Такой же точно прием применен для развенчания и осмеяния театрального зрелища. Давать ему новое мудреное название нет необходимости. Он древен, как сама литература. Это метод пародии, сатиры, шаржа. Сатира же и шарж – не своеобразное видение вещей, а сознательное искажение их вида. [107]
* * *
Ни в трактате об искусстве, ни в этюде о Шекспире и драме Лев Николаевич ни словом не обмолвился об источнике своих антитеатральных идей, как будто они рождены и выношены им самим. Между тем, вряд ли среди них можно найти хоть одну оригинальную; все заимствованы. Заимствован даже «прием остранения». Спектакль, виденный Наташей, очень похож на спектакль Парижской оперы, описанный в одном романе XVIII века. Там те же картонные ширмы с грубо намалеванными на них предметами, тот же большой холст на заднем плане, расписанный одинаковым образом, и даже с дырой в небе (луна) и с другой дырой в земле, откуда выходили демоны. В манере гротеска, близкой к толстовской, описываются танцы, пение и игра музыкантов. Герой романа, смотревший спектакль, относится ко всему происходящему на сцене с таким же недоверием и осуждением, как Наташа Ростова, и такими же нелепыми и бессмысленными кажутся ему аплодисменты публики.

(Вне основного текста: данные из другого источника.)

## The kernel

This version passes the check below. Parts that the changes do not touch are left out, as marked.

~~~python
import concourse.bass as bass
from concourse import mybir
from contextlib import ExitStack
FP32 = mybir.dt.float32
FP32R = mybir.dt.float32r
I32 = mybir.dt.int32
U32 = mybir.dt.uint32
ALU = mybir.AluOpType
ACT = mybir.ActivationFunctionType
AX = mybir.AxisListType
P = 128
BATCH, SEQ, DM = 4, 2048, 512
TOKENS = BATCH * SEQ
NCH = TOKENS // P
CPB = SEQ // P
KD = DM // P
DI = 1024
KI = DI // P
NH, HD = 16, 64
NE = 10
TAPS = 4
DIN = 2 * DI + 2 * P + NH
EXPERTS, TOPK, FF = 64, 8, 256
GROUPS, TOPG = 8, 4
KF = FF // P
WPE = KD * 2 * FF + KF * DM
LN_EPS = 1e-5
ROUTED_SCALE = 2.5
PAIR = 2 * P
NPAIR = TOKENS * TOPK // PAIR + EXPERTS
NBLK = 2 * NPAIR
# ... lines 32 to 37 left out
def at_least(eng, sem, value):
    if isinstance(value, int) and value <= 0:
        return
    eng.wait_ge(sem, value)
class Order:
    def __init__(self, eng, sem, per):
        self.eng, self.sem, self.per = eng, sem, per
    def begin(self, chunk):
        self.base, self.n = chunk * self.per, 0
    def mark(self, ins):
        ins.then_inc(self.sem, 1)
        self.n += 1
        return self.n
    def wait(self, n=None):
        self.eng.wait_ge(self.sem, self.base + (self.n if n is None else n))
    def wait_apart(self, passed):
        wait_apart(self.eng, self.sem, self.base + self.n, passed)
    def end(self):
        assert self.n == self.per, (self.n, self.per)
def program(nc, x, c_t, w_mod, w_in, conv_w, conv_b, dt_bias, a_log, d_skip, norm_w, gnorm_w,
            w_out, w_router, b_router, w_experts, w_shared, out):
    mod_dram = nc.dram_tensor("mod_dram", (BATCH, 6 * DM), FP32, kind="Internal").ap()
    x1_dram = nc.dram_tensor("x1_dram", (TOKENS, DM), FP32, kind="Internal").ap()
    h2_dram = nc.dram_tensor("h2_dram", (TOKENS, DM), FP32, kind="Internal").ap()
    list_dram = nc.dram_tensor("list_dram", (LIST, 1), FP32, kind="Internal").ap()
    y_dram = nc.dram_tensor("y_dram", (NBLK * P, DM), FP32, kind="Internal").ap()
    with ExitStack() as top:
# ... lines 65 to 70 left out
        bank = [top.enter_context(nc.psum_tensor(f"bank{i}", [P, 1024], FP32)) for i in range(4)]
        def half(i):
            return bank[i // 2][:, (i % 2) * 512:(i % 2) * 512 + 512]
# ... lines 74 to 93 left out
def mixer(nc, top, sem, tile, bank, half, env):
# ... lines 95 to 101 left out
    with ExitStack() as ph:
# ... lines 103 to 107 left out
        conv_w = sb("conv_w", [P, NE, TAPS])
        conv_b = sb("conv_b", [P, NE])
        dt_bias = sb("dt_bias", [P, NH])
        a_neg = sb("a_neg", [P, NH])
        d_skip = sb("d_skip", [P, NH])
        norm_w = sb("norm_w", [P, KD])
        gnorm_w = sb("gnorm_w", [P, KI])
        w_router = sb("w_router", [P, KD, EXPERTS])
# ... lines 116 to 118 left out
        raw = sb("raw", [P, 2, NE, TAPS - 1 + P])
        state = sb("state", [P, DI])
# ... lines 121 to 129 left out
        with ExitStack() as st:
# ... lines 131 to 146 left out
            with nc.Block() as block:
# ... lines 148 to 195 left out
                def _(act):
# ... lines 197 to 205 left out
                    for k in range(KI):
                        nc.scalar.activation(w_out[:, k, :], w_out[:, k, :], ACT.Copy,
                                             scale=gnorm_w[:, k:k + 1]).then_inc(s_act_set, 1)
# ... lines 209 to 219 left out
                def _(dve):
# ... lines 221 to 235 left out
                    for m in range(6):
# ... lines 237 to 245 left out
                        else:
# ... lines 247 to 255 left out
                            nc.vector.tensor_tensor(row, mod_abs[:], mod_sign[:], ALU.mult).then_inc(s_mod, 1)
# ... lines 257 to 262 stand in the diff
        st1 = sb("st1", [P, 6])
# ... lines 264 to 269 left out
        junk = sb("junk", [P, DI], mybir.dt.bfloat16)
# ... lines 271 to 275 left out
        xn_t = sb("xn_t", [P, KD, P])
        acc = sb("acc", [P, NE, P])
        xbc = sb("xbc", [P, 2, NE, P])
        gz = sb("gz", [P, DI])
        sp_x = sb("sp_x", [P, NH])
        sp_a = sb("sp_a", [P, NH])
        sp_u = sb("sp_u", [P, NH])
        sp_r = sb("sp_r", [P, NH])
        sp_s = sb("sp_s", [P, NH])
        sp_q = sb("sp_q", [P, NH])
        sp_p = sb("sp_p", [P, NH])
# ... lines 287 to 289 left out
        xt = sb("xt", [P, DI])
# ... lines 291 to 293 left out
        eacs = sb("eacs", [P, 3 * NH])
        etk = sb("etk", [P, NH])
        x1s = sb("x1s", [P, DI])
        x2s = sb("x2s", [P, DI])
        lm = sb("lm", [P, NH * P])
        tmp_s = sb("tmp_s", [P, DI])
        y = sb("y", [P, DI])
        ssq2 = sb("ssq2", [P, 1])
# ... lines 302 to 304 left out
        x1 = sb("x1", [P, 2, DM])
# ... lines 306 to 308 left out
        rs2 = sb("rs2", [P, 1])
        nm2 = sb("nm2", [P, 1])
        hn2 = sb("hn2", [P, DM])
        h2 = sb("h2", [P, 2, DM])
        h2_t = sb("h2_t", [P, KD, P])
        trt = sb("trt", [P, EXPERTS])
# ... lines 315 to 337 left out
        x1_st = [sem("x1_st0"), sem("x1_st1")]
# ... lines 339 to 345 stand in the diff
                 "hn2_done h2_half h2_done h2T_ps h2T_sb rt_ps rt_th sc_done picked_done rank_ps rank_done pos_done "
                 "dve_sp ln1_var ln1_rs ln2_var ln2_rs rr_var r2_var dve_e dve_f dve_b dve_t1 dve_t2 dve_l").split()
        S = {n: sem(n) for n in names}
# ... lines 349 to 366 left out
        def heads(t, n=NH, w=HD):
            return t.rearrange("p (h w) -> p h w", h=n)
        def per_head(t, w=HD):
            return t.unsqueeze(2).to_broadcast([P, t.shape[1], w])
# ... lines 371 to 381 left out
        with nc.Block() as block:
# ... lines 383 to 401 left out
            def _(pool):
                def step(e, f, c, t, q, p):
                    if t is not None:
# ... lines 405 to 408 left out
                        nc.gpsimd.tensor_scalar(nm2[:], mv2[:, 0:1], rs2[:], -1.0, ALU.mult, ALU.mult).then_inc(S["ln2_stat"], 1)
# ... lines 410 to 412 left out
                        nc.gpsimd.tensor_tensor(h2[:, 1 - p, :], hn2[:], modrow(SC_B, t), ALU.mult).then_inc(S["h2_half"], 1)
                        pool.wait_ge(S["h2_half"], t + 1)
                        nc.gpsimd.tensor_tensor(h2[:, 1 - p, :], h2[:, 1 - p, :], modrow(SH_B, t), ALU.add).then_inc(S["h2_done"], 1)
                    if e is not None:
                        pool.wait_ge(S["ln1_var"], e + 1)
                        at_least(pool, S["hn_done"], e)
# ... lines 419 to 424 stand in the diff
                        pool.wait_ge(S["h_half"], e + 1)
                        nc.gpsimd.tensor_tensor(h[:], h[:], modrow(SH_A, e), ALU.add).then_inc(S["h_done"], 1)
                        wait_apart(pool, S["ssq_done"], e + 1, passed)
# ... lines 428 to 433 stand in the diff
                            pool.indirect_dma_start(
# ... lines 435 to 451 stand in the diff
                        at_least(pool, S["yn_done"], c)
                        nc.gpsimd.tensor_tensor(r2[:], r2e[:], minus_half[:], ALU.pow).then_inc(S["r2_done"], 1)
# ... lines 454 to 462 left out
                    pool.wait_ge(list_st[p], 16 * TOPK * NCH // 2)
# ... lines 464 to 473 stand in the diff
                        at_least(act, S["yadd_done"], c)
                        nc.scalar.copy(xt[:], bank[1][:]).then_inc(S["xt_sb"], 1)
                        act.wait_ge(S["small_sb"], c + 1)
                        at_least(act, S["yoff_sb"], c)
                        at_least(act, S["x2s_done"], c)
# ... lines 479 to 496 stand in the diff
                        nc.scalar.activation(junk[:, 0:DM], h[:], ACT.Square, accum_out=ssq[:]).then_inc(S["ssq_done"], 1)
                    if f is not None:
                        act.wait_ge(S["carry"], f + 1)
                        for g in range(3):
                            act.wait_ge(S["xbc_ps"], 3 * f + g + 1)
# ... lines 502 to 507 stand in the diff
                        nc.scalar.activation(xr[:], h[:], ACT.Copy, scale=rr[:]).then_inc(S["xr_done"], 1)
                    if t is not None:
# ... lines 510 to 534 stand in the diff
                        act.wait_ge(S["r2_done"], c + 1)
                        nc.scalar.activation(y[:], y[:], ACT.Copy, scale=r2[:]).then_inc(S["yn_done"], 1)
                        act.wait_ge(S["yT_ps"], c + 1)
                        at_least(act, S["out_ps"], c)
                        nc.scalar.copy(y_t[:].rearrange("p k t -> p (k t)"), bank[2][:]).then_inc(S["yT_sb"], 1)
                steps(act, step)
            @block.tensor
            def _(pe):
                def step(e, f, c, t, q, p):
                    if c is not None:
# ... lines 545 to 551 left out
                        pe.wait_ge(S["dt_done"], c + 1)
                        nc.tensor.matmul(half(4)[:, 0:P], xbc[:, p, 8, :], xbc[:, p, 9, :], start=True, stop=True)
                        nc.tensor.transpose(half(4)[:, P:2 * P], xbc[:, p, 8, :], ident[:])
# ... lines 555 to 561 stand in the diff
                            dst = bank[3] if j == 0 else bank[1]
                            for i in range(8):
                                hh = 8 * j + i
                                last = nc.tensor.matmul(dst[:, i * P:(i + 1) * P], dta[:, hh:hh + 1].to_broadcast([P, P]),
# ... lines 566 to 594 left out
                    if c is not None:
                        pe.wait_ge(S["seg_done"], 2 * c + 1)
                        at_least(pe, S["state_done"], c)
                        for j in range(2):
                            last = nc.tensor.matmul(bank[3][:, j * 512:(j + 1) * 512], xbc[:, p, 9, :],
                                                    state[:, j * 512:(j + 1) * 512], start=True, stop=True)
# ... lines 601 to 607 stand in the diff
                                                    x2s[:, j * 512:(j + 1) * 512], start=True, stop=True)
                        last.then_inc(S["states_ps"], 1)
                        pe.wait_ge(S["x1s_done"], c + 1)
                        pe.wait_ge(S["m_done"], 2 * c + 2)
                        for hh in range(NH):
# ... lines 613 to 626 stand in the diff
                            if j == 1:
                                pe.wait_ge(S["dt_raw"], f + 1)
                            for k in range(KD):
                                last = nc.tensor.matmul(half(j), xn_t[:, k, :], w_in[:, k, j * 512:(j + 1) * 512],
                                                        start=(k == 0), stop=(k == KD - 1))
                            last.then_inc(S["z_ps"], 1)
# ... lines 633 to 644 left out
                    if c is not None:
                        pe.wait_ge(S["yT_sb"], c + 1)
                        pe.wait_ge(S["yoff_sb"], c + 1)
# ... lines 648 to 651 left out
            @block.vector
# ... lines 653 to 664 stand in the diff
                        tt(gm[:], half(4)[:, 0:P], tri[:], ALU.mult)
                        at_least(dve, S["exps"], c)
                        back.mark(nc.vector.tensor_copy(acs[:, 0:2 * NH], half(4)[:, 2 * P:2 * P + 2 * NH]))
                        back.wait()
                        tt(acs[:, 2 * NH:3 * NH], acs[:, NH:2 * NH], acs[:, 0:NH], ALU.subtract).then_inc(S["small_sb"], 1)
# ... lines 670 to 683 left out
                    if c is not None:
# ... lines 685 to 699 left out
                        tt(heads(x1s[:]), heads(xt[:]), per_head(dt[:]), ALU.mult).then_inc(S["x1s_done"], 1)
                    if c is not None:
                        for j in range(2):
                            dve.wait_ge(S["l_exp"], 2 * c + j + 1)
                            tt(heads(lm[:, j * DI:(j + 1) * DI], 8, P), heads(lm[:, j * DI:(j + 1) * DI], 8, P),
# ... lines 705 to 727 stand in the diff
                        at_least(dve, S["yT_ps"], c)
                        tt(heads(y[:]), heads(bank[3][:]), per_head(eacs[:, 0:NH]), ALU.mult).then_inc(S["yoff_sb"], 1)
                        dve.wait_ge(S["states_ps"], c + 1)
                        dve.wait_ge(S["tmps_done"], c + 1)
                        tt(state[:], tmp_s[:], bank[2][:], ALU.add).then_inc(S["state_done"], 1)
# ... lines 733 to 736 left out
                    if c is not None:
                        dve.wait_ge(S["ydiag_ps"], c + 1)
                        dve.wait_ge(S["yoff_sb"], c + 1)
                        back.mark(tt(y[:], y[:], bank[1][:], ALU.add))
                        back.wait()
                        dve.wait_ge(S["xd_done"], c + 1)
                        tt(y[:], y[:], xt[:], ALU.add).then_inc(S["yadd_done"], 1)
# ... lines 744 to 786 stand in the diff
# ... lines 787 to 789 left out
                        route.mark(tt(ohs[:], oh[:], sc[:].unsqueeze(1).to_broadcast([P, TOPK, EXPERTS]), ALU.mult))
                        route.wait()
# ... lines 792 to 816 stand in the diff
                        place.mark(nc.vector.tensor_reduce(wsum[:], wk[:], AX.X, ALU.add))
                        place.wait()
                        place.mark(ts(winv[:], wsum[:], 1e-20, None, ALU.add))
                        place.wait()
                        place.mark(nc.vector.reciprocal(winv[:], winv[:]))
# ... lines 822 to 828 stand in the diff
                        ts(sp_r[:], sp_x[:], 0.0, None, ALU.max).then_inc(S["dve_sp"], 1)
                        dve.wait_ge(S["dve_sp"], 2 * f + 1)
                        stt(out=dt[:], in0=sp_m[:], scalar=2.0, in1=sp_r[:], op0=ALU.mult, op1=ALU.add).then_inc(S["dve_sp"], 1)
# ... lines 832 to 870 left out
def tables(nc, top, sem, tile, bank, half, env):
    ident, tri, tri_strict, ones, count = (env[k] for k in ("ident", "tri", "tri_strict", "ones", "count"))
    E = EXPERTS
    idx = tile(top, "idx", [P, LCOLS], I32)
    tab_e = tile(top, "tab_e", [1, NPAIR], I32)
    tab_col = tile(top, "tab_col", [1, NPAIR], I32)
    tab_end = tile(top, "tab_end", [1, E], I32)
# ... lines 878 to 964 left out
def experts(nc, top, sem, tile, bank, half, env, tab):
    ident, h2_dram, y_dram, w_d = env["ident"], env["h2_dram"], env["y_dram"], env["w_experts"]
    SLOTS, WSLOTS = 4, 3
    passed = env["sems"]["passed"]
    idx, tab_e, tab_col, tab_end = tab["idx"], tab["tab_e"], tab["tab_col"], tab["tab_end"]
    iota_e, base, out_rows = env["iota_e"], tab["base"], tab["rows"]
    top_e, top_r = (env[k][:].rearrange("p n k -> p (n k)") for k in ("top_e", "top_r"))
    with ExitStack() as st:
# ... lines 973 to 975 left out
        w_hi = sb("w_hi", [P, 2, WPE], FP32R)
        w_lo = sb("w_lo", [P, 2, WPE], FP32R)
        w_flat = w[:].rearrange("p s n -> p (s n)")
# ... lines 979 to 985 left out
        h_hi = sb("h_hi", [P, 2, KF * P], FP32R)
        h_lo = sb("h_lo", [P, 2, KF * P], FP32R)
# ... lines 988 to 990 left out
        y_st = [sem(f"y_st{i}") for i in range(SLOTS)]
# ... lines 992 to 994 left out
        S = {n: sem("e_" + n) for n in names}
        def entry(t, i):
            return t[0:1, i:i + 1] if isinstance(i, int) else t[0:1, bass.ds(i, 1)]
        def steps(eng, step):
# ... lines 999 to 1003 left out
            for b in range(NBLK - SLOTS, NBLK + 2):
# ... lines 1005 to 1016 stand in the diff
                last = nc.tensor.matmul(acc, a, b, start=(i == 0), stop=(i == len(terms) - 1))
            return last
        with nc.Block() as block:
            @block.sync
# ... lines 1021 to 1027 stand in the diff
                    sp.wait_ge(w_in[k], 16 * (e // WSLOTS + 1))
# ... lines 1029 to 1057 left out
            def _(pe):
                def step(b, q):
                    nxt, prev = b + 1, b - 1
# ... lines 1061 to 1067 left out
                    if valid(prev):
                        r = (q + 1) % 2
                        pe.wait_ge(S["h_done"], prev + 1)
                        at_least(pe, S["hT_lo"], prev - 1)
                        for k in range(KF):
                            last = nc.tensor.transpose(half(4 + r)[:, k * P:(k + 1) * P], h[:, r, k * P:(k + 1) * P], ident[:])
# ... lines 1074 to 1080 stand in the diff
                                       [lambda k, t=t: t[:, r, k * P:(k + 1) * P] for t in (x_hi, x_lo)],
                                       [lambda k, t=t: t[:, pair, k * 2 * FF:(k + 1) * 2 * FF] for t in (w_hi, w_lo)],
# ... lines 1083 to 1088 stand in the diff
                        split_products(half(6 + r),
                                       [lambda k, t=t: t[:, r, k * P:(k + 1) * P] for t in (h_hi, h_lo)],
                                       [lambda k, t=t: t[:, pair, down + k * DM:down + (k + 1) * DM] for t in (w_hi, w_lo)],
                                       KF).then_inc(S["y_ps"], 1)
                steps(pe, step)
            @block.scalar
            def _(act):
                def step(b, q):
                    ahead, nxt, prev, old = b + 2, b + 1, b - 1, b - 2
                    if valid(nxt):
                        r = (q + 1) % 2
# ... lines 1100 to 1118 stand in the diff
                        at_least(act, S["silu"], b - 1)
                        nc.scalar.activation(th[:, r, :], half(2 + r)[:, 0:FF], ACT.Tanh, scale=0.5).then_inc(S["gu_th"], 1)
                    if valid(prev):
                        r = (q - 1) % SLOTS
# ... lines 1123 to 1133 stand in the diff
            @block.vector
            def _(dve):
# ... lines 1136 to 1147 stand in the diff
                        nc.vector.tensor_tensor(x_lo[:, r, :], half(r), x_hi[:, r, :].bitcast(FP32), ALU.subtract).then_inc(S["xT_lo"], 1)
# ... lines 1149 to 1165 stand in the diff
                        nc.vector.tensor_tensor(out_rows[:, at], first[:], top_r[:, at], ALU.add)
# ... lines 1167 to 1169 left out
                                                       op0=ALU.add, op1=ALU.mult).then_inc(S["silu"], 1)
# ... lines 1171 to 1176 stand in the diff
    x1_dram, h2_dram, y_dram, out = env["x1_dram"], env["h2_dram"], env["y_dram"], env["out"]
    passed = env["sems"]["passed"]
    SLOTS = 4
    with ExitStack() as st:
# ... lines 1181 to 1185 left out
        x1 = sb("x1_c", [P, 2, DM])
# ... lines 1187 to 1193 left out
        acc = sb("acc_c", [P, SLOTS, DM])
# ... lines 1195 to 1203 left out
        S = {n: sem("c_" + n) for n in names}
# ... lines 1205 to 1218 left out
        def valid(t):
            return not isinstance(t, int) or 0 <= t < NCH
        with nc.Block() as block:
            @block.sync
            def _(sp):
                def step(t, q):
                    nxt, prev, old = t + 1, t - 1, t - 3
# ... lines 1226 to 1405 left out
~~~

Роман этот – «Новая Элоиза», автор его – Жан Жак Руссо.
Руссо – вот имя, что подобно водяному знаку на бумаге проступает чуть не во всех писаниях Толстого. В России, где Толстой – вегетарианец, непротивленец злу, земский деятель и мировой посредник вытеснил всякий иной интерес к себе, о его руссоизме говорили мало. Никто не придавал значения тому, что уже в 15 лет он носил медальон с портретом Руссо вместо нательного креста, перечитал все двадцать томов сочинений, что в 28 лет совершил паломничество к святым женевским местам, где жил сам пророк и действующие лица его романов. Специально съездил в Clarens, местечко, связанное с именем Юлии – героини «Новой Элоизы». Под старость говорил, что в его жизни было два благотворных влияния – Руссо и Евангелие. И совершенно законно утверждение профессора Бенруби: «Толстой – это Руссо XIX века».7 Смешна, конечно, мысль, будто в Руссо он видел литературного мэтра.[108] Описание парижской оперы в «Новой Элоизе» – плоско и бледно в сравнении с изумительными страницами «Войны и Мира», и не Толстому было учиться писать по таким образцам, но идея высмеивания и опорочения оперного спектакля за нарочитость и ненатуральность идет от Руссо. От него же и все прочие взгляды Толстого на театр. Впервые обративши внимание на сходство театральной сцены в «Войне и Мире» с такой же сценой в «Новой Элоизе», профессор Бенруби посвятил этому не больше трех строчек. Не многим больше уделил и Милан Маркович, коснувшийся этого сюжета двадцать лет спустя.8 Ни тот, ни другой не продолжили своих наблюдений и параллелей и, видимо, не догадывались, что в интересующем нас эпизоде «Войны и Мира» нашла сюжетное развитие целая философская концепция Руссо.